L’autotutela si verifica quando il Fisco annulla un avviso di accertamento per sostituirlo con uno corretto, mentre l’accertamento integrativo comporta l’emissione di un avviso ulteriore, basato su fatti nuovi rispetto a quelli originari.
Questa distinzione ha implicazioni rilevanti per contribuente ed Erario, influenzando anche gli esiti nel contenzioso, sempre in linea con il principio di capacità contributiva.
Nella sostanza viene data ampio potere all’Agenzia delle Entrate di rettificare un accertamento, magari grazie alle contestazioni del contribuente in Corte di Giustizia.
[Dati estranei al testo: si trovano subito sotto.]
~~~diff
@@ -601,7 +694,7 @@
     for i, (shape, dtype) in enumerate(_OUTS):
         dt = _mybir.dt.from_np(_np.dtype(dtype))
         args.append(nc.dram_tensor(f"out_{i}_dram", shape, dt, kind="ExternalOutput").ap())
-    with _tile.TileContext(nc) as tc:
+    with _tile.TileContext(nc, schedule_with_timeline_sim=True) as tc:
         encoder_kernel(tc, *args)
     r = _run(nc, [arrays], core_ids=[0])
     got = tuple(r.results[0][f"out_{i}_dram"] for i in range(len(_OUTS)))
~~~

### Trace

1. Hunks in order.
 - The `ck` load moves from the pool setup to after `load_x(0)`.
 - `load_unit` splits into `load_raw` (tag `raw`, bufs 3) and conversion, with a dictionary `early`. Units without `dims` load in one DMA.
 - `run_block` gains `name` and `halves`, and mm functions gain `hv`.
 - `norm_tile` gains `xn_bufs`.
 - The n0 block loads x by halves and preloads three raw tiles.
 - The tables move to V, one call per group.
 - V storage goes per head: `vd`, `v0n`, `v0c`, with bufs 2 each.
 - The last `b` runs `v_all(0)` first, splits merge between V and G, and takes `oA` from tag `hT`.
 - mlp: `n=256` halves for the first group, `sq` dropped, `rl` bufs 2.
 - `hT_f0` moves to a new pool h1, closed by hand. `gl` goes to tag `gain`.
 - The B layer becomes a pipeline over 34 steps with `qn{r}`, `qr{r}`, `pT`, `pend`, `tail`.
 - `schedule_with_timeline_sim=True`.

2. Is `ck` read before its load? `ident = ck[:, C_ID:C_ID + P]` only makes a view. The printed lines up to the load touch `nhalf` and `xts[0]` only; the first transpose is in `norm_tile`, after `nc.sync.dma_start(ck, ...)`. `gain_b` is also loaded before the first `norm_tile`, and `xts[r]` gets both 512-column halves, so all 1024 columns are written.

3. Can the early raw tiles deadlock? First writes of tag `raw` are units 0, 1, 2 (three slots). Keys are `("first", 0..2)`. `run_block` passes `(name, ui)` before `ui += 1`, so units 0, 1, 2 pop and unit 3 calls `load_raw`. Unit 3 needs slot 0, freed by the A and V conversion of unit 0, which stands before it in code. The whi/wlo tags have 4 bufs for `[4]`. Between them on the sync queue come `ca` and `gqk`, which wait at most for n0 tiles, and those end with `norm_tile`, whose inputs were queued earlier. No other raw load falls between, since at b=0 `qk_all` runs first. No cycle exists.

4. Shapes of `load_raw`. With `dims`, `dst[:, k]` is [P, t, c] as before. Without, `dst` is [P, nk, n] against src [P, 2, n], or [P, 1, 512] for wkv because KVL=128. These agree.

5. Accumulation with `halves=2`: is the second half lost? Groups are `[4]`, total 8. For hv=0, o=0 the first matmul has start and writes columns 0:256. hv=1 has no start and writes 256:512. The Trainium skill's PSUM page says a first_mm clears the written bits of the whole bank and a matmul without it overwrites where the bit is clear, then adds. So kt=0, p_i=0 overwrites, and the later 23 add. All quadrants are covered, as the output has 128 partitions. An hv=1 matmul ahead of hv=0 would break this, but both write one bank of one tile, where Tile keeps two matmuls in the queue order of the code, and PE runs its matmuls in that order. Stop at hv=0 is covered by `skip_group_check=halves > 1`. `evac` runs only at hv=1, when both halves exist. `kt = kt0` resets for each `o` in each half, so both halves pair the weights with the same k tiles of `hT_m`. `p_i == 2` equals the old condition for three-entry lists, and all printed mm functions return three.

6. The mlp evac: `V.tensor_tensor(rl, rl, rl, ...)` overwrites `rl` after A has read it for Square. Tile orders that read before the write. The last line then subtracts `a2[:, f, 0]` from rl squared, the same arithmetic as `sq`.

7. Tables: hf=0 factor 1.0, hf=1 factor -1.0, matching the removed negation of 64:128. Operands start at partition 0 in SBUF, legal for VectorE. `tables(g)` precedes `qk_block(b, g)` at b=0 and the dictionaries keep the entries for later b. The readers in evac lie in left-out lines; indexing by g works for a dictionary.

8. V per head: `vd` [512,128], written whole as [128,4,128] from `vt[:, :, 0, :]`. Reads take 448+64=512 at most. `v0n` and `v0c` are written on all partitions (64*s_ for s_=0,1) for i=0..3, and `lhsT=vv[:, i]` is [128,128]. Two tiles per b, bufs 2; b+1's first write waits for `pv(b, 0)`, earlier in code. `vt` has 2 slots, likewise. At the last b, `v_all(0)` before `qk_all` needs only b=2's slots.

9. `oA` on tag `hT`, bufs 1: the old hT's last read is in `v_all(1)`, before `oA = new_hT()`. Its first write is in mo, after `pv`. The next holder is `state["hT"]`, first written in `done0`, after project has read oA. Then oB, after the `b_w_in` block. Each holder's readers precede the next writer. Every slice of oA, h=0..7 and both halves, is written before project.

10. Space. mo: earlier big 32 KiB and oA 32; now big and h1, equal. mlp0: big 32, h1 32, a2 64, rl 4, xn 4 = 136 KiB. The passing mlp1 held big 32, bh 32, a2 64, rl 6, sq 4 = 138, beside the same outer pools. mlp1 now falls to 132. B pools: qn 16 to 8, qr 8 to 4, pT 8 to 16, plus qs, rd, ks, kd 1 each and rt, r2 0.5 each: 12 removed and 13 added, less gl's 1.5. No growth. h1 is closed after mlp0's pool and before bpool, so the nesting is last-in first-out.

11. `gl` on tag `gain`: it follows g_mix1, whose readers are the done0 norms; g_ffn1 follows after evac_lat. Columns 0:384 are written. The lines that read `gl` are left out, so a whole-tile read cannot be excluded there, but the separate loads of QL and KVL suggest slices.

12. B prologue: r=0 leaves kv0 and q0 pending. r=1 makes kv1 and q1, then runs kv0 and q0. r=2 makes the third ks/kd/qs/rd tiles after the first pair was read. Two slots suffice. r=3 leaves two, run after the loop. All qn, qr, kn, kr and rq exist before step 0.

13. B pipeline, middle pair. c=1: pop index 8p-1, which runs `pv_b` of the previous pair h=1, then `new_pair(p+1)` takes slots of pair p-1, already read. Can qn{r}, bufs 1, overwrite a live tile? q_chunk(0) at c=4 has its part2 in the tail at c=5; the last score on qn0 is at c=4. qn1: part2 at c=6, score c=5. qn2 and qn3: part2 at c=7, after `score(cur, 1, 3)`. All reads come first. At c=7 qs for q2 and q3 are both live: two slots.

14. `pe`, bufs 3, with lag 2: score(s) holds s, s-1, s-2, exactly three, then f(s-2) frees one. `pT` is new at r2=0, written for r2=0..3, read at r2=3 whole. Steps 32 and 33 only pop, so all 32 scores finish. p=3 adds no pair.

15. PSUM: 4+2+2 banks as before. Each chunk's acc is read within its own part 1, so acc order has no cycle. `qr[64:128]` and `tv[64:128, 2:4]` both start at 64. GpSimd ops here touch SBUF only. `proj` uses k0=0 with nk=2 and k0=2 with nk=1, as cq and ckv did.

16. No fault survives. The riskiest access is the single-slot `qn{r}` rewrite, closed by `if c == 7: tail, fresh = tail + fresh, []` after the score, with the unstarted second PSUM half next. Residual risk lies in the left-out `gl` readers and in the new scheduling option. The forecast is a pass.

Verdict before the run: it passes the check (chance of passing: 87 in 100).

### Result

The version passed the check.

La Corte di Cassazione Sez. Unite prende posizione sulla dualità dei presupposti alla base dell’autotutela sostitutiva e dell’accertamento integrativo.
Autotutela nel diritto tributario: poteri, limiti e natura del riesame amministrativo
Premesso che per la Cassazione l’autotutela nel diritto tributario costituisce un potere dell’Amministrazione finanziaria che trova il suo fondamento nelle stesse norme che giustificano l’esercizio delle potestà attive per la esazione dei tributi, ne deriva che la possibilità del suo esercizio – anche reiterato – permane inalterata per il principio di perennità dell’azione, salvi solo i limiti derivanti dai termini di decadenza per l’esercizio delle attività di accertamento per i singoli tributi ovvero dall’avvenuto passaggio in giudicato di sentenza favorevole all’Amministrazione finanziaria.
È, inoltre, un procedimento di secondo grado, poiché investe l’atto già adottato in quanto illegittimo, di cui è operato un riesame al fine del suo annullamento, sostituzione, modifica o conferma, per cui l’Amministrazione finanziaria in sede di autotutela ha la medesima posizione che ricopriva rispetto al primo atto: la valutazione, in fatto e diritto, in base alla quale l’atto viene annullato, sostituito o modificato (o convalidato) è, quindi, omogenea (ma con un esito diverso) a quella originaria.
Proprio la natura doverosa dell’imposizione fiscale impone che, in sede di riesame per l’autotutela, siano suscettibili di considerazione, per valutarne la coerenza rispetto all’obbligo di legge, tutti gli elementi formali e strutturali che avevano dato origine all’atto impositivo di primo grado.
Ne deriva che, in termini generali, la rinnovata valutazione di conformità dell’atto impositivo ai requisiti formali e sostanziali necessari per la sua adozione (e conservazione) non incontra alcun limite, salvo che non sia espressamente previsto.
In altri termini l’Amministrazione, quando esercita il potere di autotutela, avvia un procedimento di secondo grado avente ad oggetto il precedente atto impositivo viziato, che viene posto nel nulla.
L’autotutela sostitutiva
La conseguenza è, per la Cassazione, che in sede di autotutela non viene esercitata una nuova azione accertativa, che resta sempre e soltanto quella originaria, ancorata agli elementi di fatto e ai presupposti esistenti al momento del primo atto.
Manca, pertanto, la reiterazione dell’azione accertativa, restando sempre e solo quella originaria e riguardando il riesame solo i vizi che inficiavano il provvedimento emesso e neppure può venirsi a rappresentare la contemporanea esistenza di una duplicità di atti atteso il necessario, preventivo o contestuale, annullamento del primo ove ne venga emesso un secondo in sostituzione.